Data extracted from a collection
-.-.-

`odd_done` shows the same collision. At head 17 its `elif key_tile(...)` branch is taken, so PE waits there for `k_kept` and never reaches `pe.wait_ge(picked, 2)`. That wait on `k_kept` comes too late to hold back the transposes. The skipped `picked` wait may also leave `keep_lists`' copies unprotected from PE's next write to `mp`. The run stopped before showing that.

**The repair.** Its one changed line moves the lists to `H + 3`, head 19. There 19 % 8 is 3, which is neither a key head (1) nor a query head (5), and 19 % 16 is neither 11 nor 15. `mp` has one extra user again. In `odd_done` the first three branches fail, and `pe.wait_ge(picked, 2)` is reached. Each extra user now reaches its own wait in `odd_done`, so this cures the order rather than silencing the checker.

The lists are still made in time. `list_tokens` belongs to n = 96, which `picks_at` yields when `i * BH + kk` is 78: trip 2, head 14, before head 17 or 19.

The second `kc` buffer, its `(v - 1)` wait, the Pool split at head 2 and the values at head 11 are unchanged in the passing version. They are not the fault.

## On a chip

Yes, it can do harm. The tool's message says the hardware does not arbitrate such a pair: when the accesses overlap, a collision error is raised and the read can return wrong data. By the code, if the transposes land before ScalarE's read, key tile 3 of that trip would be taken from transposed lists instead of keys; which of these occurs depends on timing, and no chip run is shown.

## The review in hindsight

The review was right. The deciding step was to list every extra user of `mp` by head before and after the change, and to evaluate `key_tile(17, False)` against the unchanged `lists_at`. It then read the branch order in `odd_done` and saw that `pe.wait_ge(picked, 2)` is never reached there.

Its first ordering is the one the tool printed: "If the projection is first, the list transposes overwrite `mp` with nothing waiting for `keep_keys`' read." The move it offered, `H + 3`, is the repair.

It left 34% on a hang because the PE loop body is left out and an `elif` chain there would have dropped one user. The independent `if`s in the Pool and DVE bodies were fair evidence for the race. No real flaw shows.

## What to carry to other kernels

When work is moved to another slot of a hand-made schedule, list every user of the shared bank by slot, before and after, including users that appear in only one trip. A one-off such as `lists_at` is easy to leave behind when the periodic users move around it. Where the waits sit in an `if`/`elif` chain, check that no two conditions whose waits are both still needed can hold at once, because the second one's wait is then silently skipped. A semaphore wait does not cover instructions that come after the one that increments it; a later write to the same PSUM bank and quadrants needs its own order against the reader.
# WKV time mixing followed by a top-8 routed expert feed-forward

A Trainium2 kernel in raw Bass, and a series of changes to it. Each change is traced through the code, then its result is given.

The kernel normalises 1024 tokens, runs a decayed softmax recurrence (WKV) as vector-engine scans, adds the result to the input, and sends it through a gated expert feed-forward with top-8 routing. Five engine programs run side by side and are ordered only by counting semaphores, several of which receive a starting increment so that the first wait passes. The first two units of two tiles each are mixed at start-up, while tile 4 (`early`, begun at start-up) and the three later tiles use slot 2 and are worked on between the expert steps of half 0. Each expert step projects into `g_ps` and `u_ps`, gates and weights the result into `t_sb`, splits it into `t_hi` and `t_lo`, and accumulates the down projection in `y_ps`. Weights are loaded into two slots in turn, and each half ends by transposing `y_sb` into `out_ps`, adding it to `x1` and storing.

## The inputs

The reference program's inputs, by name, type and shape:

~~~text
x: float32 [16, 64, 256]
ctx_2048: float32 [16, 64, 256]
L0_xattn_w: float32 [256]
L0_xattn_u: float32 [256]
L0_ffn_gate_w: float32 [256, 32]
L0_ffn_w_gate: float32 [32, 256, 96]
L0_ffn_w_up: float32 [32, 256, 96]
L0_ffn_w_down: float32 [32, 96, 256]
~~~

-.-.-

Work to complete | Each line of the data in which the string "time" appears needs to be copied.

Exercise solution |
The lists are still made in time. `list_tokens` belongs to n = 96, which `picks_at` yields when `i * BH + kk` is 78: trip 2, head 14, before head 17 or 19.
# WKV time mixing followed by a top-8 routed expert feed-forward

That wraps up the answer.